Secondo capitolo della trilogia è il meno visionario, ma medesimamente efficace, Powaqqatsi (Powaqqatsi – Life in Trasformation, 1988). Questo pamphlet di “vita che muta, che si trasforma” è una sorta di requisitoria sullo sfruttamento, da parte dell’uomo, del pianeta Terra e del depauperamento che intercorre nei rapporti reciproci fra esseri umani. Immagini apparentemente più nitide, con minore uso della tecnica dell’accelerato, non corrispondono ad una minore resa sostanziale. Il così tanto amato ed ammirato progresso si trasforma, in un rapporto di consequenzialità ineluttabile, in un vero e proprio regresso. L’impatto dello sviluppo, tecnologico ed industriale, è strettamente correlato ad un più generale impoverimento di risorse: naturali, umane ed emotive. I bambini del mondo sorridono all’alba di un nuovo giorno, ma diventano tristi e cupi alla fine dello stesso. Fatica, sperequazioni e logiche sfrenate del profitto uccidono i sogni e le menti che gelosamente li custodiscono.

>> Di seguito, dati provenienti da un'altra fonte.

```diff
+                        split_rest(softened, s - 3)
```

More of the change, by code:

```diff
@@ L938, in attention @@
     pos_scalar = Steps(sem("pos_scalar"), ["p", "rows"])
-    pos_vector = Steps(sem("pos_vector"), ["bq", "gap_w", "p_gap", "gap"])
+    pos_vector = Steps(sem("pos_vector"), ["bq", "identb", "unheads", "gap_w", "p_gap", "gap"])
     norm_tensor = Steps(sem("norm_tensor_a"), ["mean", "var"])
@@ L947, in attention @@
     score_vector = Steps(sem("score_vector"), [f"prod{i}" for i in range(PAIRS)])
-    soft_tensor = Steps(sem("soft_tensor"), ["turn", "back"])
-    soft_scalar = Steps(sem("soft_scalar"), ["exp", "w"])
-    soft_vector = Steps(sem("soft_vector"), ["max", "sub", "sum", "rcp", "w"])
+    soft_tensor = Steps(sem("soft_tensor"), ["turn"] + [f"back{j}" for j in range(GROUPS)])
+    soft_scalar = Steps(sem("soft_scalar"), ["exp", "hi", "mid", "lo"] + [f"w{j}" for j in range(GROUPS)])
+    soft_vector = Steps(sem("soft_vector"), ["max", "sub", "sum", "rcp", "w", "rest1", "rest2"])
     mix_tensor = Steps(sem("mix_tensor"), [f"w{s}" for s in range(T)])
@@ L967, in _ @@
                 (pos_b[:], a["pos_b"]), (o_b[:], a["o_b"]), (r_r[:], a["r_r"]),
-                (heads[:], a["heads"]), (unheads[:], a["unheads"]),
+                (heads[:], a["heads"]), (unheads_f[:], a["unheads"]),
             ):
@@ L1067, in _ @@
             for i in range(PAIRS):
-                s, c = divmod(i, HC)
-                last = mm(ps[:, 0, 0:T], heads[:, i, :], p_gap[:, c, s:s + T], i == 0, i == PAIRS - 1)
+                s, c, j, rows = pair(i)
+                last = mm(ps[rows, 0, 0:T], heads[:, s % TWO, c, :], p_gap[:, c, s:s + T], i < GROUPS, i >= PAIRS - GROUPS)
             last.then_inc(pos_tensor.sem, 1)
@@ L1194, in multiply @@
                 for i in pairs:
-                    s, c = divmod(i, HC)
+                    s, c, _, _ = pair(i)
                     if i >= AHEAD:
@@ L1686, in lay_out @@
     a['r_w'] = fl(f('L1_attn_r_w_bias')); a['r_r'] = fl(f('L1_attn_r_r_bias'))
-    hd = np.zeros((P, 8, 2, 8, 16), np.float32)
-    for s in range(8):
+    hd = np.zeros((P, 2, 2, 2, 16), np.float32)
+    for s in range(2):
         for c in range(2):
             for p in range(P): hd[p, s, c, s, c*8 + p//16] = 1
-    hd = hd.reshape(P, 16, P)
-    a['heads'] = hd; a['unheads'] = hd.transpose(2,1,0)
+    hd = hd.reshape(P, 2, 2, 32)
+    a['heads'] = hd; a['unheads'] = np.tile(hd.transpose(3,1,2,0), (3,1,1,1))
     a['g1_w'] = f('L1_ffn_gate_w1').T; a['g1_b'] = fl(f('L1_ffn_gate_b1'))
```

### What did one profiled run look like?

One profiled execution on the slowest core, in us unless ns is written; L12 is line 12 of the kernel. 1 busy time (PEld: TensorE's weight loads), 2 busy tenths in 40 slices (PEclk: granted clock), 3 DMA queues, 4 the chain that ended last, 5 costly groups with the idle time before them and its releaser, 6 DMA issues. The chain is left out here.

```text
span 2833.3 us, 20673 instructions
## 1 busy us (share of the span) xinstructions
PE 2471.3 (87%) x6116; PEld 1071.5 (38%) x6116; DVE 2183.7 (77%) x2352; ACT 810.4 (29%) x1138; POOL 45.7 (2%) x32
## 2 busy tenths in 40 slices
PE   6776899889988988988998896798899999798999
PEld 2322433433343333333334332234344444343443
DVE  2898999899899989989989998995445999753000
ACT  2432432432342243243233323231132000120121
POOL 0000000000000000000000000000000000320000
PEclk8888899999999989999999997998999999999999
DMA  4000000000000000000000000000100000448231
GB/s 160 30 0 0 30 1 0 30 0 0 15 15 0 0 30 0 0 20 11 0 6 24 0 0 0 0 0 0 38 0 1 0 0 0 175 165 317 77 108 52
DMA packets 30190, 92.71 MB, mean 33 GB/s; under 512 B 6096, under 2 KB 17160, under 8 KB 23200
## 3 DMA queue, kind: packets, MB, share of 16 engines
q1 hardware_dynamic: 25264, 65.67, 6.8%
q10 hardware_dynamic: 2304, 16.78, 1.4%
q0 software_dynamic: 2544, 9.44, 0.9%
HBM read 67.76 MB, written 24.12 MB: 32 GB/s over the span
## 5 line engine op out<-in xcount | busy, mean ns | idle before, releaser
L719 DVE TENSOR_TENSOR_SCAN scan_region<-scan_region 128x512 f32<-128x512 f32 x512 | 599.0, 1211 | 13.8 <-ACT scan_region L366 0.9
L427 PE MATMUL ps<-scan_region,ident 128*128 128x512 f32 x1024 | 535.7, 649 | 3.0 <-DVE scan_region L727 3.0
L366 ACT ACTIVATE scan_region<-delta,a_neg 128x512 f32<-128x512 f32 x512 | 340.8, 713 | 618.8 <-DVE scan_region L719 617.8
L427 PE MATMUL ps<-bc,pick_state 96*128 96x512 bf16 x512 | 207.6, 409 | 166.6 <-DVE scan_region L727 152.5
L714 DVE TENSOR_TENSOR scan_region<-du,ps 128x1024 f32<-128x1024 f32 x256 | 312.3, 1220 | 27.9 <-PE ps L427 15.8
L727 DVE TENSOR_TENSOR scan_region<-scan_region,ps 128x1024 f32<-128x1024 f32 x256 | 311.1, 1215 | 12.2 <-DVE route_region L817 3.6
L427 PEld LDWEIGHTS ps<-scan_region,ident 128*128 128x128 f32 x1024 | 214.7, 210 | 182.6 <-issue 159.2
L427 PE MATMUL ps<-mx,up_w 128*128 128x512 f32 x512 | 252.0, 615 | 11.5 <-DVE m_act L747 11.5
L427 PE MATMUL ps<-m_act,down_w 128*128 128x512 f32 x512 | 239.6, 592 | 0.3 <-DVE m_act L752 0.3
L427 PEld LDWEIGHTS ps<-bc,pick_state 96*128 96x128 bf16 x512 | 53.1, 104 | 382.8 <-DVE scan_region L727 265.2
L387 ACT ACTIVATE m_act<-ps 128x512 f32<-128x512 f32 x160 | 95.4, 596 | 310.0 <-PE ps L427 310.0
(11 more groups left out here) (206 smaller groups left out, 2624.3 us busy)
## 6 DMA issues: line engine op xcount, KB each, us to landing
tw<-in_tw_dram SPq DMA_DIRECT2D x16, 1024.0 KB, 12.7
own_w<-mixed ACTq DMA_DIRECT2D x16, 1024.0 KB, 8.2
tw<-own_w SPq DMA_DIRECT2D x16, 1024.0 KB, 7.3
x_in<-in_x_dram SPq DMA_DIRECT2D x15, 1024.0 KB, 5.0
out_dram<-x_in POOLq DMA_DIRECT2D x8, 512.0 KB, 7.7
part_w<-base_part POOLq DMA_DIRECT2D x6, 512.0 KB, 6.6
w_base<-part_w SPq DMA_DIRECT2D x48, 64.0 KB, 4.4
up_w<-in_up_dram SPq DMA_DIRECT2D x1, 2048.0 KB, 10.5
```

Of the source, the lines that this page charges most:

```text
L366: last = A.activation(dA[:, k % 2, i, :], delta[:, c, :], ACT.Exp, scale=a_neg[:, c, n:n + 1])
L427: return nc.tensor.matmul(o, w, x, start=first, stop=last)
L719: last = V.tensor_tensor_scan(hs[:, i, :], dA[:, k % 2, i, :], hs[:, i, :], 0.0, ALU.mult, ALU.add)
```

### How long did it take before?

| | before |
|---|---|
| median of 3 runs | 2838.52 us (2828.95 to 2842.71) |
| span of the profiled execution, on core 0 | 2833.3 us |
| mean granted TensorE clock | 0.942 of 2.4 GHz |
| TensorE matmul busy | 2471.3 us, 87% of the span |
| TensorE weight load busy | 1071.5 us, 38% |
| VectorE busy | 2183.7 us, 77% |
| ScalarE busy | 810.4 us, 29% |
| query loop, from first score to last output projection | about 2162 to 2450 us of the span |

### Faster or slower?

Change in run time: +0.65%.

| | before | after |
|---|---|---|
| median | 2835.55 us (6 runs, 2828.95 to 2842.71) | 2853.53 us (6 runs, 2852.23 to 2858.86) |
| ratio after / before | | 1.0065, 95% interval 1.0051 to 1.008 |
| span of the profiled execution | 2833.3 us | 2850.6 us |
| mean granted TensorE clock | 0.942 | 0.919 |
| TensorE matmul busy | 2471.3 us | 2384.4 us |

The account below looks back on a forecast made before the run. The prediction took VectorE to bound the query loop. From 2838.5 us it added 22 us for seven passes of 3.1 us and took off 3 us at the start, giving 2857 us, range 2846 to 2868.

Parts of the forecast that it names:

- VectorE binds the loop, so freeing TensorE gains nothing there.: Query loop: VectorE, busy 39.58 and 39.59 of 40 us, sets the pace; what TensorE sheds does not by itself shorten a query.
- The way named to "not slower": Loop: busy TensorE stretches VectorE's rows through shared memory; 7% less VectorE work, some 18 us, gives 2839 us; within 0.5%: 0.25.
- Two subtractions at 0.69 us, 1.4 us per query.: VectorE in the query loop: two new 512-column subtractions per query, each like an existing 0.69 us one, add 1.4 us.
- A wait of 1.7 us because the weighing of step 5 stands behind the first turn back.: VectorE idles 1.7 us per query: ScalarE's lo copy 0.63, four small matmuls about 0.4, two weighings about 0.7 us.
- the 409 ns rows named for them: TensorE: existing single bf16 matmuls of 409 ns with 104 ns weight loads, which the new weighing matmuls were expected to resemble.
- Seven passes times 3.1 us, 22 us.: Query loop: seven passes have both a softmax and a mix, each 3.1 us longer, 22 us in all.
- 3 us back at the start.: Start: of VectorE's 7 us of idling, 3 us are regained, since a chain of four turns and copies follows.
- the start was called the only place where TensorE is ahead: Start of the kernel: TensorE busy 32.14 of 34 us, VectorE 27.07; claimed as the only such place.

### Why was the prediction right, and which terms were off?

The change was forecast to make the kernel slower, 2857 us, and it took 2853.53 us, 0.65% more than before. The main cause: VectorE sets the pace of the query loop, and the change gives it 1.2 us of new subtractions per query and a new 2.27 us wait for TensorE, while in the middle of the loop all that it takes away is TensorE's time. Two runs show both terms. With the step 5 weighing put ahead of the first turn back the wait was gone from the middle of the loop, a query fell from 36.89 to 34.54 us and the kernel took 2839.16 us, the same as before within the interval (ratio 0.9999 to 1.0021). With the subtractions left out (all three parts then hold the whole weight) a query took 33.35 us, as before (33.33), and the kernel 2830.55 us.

Gli esseri umani sono ridotti a meri fantasmi che si aggirano solitari nei recessi più disadorni delle grandi metropoli, inconsapevoli e indifferenti l’uno alle necessità dell’altro. Uno dei concept frame meglio assemblati del film che ne ritraggono il sunto più adeguato. Il brano Anthem di Glass, celebre brano di questa struttura visiva, verrà utilizzato in altre pellicole, fra le quali The Truman Show (1998) di Peter Weir.
Ultimo componente di questo insieme di opere è Naqoyqatsi (Naqoyqatsi – Life as War, 2002), una vera e propria invettiva contro le logiche di una vita il cui unico modus è il “conflitto”, la “guerra”, il genocidio umano e culturale. I panorami naturali dei primi due lungometraggi vengono sostituiti da digressive sequenze numeriche, torrenziali e stranianti figure fatte di computer grafica. La perdita della sostanza dell’uomo all’interno di una società tecnocratica, smarrita all’interno dell’universo della “virtualità reale”, corrisponde ad un incremento esponenziale di violenza, di continua ostilità nella relazione fra creature figlie dello stesso seme. La logica demolente di simboli, di eserciti, di forze e di corporazioni repressive, di lobby che imperano indisturbate sull’universo a noi noto contestualizzano un’esistenza il cui avvenire è ormai in pericolo, corrotto e sull’orlo dell’abisso. Una “discesa nel Maelström” senza ritorno. In conclusione, questa trilogia di film altamente figurativi e tangibili danno la misura della direzione in cui si sta muovendo il nostro irrequieto tempo. Nonostante quella di Godfrey Reggio possa sembrare a molti una visione catastrofica e disfattista bisogna tenerne attentamente conto. Poiché sarebbe indubbiamente bello sperare in una rigenerazione dell’essere umano e del mondo che lo circonda. Una sorta di imitatio Christi laica ed atea, che ci rimembra quasi quel feto cosmico sospeso nell’atmosfera eterea dello spazio celeste in 2001: Odissea nello spazio (2001: A Space Odyssey, 1968) di Stanley Kubrick. Ma non affidiamoci soltanto al fato e rendiamoci conto del Paradiso Terrestre a cui stiamo rinunciando. Potrebbe essere questo il messaggio finale del regista e dei suoi lavori. Cogliamolo al volo. Carpe diem.